By: Timothy P. Carney
Examiner Columnist
10/26/09 12:02 PM EDT

A Fortune piece over the weekend discusses the closeness of the Obama administration and Google, and how many Obama policies would profit the software giant. But the article presents this closeness as an anomaly. Check the lead:

No one can accuse President Barack Obama of cozying up to corporate America.

From his denunciations of Wall Street greed to his critiques of the auto manufacturers, Obama and his team have done little to disguise their mistrust of big business -- except when it comes to one very large, very influential technology company. [h/t Timothy Lee.]

This in-an-interesting-twist or strange bedfellows theme shows up so much in coverage of Obama and business, you would think it would cease being interesting, and that this affair would cease seeming strange. Obama played the strange-bedfellows card in May, pushing his subsidy-and-regulation package for automakers. The president also likes to tout how "even the drug companies" support his health-care overhaul.

Yet still, it strikes writers as exceptional every time they notice Big Business supporting Obama's Big Government plans, an alliance we've seen in tobacco regulation, global warming, health care, cash for clunkers, clean energy, stem-cell funding, stimulus, telecom, and more.

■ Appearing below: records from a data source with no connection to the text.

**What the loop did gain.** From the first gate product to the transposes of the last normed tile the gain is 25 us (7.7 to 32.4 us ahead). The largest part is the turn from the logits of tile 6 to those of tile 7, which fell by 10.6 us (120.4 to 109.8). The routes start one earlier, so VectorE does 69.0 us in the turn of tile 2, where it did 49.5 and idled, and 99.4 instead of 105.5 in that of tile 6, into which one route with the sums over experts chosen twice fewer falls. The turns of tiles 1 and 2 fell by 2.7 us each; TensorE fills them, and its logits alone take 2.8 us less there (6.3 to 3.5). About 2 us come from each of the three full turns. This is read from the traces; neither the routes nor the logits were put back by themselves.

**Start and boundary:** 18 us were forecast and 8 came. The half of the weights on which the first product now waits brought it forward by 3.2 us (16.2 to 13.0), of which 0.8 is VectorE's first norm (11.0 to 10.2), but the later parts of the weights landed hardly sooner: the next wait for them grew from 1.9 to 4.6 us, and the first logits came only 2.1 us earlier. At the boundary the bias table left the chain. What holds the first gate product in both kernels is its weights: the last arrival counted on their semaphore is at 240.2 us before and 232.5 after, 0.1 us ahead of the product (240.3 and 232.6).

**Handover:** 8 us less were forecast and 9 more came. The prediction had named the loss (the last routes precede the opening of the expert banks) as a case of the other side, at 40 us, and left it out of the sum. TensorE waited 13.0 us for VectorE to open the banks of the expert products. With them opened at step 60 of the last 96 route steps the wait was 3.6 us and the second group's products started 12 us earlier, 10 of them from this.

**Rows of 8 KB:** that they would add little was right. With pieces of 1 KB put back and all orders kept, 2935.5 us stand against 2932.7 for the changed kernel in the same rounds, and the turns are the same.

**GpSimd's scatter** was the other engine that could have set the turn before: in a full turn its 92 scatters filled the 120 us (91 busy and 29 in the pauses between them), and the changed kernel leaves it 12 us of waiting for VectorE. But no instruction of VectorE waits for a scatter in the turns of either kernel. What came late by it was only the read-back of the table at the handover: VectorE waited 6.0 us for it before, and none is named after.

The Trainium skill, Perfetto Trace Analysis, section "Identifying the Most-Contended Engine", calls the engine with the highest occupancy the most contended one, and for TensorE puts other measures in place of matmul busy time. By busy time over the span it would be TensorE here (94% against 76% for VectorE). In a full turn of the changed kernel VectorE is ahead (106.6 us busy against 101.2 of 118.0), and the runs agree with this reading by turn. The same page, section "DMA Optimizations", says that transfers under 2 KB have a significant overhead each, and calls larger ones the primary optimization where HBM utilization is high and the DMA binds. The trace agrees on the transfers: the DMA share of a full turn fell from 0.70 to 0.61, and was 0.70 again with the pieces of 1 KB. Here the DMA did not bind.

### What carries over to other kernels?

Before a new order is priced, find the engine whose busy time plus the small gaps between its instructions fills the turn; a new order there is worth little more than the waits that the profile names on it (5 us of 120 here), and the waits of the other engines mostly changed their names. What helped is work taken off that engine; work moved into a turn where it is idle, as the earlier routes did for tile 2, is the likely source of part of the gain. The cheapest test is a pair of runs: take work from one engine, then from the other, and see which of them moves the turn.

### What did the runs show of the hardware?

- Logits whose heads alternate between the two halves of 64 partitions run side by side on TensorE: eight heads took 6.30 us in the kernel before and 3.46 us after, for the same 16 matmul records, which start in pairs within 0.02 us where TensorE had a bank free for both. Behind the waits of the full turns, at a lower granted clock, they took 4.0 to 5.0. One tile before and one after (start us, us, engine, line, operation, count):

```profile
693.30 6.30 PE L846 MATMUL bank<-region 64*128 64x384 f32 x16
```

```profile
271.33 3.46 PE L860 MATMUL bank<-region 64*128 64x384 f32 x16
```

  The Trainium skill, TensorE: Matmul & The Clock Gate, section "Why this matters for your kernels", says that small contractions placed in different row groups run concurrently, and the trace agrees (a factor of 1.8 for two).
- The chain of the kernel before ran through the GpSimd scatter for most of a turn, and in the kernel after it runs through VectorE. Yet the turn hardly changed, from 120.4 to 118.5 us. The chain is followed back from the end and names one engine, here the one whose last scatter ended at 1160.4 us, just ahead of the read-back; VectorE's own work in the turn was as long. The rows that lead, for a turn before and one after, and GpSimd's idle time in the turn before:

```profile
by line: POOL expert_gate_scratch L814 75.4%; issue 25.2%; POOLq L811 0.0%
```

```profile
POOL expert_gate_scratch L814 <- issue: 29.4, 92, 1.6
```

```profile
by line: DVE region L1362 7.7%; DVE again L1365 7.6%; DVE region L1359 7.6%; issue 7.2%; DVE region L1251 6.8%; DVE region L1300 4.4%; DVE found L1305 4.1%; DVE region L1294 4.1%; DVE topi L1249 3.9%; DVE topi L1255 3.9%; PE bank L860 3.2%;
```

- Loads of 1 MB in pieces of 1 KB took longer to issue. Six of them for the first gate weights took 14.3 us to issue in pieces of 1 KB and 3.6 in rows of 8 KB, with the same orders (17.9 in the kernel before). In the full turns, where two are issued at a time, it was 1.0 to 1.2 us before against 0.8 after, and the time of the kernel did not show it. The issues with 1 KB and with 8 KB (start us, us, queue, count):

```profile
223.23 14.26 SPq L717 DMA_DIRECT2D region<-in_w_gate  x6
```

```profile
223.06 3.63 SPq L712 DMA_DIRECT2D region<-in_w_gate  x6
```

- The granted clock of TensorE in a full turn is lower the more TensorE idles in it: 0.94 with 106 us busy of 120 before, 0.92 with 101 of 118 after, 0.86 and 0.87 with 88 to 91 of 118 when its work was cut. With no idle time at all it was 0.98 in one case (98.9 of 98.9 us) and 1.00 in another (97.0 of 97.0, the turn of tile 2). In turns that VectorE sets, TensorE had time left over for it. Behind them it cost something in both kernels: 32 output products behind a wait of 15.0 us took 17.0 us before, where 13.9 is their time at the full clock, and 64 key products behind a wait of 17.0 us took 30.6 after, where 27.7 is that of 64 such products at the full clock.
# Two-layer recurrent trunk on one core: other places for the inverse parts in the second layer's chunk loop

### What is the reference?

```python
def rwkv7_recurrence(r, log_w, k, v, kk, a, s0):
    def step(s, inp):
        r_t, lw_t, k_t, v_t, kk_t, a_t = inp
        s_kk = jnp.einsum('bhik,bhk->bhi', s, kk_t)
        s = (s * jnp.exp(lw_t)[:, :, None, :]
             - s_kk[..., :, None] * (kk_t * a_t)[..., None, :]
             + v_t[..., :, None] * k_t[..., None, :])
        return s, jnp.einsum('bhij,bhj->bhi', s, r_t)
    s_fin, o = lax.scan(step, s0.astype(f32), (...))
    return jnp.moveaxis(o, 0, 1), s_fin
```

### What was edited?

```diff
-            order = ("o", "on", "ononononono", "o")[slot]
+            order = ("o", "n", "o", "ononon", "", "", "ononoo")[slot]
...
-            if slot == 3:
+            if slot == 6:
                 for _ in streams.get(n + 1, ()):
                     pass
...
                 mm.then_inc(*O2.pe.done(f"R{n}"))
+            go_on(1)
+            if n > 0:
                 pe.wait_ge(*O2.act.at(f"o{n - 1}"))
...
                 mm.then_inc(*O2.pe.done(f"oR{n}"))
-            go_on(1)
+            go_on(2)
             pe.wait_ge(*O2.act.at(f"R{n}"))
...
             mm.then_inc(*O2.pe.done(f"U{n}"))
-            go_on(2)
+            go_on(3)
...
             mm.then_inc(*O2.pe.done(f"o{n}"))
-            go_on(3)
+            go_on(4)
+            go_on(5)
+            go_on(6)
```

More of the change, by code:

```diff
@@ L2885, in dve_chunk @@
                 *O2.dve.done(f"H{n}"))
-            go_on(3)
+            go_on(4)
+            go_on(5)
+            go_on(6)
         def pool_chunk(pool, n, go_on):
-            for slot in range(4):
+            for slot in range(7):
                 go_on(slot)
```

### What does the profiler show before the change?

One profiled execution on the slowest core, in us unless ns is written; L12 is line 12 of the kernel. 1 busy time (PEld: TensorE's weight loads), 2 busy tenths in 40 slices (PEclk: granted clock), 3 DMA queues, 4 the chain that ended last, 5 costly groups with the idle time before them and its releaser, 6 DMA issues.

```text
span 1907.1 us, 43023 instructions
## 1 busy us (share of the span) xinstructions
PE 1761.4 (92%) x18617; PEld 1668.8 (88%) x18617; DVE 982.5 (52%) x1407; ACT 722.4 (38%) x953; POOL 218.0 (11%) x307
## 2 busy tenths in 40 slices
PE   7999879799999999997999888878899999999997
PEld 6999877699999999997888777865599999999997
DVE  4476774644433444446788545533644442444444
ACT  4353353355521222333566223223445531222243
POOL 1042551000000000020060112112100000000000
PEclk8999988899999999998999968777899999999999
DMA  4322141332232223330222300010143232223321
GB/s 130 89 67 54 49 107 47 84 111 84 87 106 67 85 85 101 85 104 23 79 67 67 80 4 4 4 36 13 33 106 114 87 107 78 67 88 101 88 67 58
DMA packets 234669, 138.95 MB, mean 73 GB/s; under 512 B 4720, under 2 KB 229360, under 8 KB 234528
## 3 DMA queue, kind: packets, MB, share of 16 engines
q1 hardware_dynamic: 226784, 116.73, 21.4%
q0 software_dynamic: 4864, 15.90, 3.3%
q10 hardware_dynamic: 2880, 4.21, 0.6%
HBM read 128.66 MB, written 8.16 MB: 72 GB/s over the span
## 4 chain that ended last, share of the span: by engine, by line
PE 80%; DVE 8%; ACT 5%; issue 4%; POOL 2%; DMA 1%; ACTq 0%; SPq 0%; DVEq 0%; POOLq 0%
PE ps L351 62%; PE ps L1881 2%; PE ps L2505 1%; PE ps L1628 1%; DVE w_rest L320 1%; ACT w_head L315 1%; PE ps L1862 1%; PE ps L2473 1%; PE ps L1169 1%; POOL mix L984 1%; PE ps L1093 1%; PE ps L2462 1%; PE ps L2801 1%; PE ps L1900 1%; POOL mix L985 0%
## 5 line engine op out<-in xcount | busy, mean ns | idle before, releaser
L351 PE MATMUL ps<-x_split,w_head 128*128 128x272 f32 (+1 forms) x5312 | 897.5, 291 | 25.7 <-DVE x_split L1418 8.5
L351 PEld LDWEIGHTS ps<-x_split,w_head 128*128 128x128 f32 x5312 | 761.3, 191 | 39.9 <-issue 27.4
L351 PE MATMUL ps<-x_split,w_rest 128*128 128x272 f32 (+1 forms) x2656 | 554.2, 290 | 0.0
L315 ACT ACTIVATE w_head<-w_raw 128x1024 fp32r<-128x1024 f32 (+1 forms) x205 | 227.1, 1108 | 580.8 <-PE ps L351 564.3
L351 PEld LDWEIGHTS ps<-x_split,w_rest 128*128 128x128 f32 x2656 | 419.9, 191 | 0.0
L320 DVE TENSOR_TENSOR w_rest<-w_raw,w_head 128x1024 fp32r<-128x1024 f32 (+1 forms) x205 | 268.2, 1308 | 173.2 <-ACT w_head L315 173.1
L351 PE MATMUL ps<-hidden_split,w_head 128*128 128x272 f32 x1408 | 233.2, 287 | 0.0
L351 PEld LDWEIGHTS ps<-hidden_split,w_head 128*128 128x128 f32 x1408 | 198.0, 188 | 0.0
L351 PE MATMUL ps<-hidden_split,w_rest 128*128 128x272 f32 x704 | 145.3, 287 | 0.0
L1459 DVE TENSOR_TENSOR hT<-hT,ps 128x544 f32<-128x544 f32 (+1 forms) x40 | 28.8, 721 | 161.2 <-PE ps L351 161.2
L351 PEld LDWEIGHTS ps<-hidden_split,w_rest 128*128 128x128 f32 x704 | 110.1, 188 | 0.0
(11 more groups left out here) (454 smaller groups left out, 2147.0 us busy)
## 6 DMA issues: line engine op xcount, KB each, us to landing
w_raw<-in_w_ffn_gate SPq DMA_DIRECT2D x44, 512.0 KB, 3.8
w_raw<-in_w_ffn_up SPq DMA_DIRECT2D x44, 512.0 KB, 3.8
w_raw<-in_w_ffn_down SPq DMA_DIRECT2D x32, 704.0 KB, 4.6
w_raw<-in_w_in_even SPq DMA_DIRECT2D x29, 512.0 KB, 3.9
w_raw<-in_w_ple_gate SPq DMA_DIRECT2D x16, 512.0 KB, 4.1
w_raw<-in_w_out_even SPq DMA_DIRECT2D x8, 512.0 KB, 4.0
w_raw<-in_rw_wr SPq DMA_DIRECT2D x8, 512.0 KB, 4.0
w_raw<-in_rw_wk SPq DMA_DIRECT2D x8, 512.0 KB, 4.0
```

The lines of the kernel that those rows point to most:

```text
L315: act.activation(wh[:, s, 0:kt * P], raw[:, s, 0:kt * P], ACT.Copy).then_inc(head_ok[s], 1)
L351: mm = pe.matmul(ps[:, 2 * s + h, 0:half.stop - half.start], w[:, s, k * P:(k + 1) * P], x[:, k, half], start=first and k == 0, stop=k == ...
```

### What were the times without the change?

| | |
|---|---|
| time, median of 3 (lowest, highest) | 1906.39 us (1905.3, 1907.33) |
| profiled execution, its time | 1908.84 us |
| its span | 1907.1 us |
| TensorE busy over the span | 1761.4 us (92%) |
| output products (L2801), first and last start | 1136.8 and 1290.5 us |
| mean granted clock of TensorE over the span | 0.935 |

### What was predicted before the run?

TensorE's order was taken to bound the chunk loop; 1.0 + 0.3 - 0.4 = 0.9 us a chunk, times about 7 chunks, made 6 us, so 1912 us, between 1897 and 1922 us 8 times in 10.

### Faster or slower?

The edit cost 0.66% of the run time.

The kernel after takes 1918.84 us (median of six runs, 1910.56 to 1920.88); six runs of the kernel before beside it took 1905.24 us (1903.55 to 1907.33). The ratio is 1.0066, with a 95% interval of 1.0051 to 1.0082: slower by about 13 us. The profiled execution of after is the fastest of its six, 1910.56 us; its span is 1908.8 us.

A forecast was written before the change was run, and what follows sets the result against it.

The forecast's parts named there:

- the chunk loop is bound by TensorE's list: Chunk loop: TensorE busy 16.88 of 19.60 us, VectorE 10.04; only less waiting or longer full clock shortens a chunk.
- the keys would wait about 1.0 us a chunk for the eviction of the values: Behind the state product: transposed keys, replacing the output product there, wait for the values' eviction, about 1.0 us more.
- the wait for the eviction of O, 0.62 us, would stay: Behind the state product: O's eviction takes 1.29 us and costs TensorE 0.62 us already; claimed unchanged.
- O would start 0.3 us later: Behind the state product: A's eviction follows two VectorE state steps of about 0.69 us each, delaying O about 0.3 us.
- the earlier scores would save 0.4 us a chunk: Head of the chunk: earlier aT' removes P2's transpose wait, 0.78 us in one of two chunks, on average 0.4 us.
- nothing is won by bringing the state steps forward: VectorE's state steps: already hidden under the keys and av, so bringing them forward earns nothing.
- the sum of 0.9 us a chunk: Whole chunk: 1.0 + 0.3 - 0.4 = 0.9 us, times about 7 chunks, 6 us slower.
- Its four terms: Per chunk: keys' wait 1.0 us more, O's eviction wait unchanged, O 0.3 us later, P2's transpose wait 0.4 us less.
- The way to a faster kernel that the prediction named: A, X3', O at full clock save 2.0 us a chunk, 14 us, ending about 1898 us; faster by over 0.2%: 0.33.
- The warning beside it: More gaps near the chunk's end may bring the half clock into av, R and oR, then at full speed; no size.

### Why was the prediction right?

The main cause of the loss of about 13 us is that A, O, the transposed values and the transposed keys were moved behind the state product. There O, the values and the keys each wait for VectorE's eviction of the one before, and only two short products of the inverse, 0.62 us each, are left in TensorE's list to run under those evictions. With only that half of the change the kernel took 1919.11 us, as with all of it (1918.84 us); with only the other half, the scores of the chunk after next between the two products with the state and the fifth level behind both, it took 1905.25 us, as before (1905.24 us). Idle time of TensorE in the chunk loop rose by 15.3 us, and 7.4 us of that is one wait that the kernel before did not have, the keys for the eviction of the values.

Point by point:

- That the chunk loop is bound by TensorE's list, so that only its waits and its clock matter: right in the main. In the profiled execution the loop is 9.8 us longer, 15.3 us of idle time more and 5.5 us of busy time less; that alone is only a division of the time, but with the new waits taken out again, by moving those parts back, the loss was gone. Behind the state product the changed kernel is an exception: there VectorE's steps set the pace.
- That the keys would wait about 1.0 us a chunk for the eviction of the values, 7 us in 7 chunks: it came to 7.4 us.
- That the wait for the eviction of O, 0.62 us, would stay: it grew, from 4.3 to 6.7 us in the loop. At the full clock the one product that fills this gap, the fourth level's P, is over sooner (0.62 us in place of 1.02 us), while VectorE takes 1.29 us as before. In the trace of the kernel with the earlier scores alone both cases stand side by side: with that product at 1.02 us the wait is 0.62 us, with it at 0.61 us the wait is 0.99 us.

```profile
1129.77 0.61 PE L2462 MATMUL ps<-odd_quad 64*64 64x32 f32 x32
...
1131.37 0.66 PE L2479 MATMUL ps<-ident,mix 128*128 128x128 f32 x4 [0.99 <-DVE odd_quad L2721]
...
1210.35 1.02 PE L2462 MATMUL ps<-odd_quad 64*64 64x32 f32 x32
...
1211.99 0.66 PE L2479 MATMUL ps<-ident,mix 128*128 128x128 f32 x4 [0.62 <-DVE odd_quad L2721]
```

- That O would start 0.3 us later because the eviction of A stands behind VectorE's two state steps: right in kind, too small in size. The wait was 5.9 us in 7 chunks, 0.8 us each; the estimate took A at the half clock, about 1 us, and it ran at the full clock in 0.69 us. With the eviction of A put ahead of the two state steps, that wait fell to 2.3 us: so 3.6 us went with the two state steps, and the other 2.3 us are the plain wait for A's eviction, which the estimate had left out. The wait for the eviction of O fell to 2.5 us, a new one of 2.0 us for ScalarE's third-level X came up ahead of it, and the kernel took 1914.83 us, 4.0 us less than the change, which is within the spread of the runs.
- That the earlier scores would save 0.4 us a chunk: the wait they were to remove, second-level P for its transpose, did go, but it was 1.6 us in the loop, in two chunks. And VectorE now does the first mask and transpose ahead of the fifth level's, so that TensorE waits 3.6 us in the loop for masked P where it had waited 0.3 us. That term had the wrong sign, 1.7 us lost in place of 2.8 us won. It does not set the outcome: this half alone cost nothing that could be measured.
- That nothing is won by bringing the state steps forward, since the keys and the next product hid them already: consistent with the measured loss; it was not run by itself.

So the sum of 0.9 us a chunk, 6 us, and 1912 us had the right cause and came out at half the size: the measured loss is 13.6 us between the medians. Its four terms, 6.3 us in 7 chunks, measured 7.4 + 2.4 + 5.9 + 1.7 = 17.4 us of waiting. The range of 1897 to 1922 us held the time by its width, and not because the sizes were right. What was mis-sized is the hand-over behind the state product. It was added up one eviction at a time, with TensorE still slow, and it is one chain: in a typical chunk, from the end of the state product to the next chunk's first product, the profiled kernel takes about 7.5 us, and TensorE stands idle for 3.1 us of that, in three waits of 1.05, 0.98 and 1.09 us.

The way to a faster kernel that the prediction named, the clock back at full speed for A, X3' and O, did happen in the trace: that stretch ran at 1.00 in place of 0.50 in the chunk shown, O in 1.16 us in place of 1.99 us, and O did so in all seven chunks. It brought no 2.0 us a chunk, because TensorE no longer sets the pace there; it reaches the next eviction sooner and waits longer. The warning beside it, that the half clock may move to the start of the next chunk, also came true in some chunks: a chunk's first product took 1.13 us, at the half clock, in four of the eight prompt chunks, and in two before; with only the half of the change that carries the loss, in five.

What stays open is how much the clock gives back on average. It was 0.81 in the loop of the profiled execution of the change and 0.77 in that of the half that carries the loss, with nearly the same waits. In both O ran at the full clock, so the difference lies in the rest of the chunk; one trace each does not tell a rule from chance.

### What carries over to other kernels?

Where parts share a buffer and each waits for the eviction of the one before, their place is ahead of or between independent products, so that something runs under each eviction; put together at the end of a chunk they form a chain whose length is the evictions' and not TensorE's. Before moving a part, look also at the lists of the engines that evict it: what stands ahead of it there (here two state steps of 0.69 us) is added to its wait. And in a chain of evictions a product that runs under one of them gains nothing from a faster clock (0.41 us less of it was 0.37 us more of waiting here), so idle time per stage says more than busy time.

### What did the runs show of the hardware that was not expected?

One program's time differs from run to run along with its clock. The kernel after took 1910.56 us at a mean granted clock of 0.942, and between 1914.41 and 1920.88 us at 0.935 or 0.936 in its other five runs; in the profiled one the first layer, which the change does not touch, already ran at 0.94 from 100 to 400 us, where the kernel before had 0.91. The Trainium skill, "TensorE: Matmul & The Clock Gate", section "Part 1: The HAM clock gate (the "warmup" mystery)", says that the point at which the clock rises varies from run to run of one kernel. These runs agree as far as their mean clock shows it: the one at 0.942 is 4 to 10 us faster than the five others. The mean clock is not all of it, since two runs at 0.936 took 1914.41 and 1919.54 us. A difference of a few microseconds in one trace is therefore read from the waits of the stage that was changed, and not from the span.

That's not to say Obama doesn't ever do battle with Big Business and K Street lobbyists. He's currently in a flap with the U.S. Chamber of Commerce which differs from General Electric, Duke Energy, Nike, Apple, and many of its largest members over climate legislation. When the Washington Post covers this flap today, the paper then goes far beyond the facts at hand and throws around general claims. Considering all the Obama-K-Street and Obama-Big-Business alliances we've seen, the last few paragraphs of Michael D. Shear's piece made my eyes pop out of my head:

the clash between the Chamber and the White House is a clear indication that Obama intends to challenge the power of lobbyists.

During his presidential campaign, Obama vowed to "tell Washington, and their lobbyists, that their days of setting the agenda are over." And just a month into office, he said in a radio address that "the system we have now might work for the powerful and well-connected interests that have run Washington for far too long, but I don't. I work for the American people."

That sentiment has run into a massive lobbying presence in Washington which is fighting back against the president's push for health-care reform, his climate change legislation and his plans to regulate the financial sector.

But Obama is fighting back, too, by seeking to meet directly with business leaders and by verbally calling out groups such as the Chamber for their reliance on big-time lobbying.

The man is siding with General Electric, which has spent more than any other company on lobbying, and he gets credit for battling lobbyists? How long will the Post continue to believe Obama's narrative of himself?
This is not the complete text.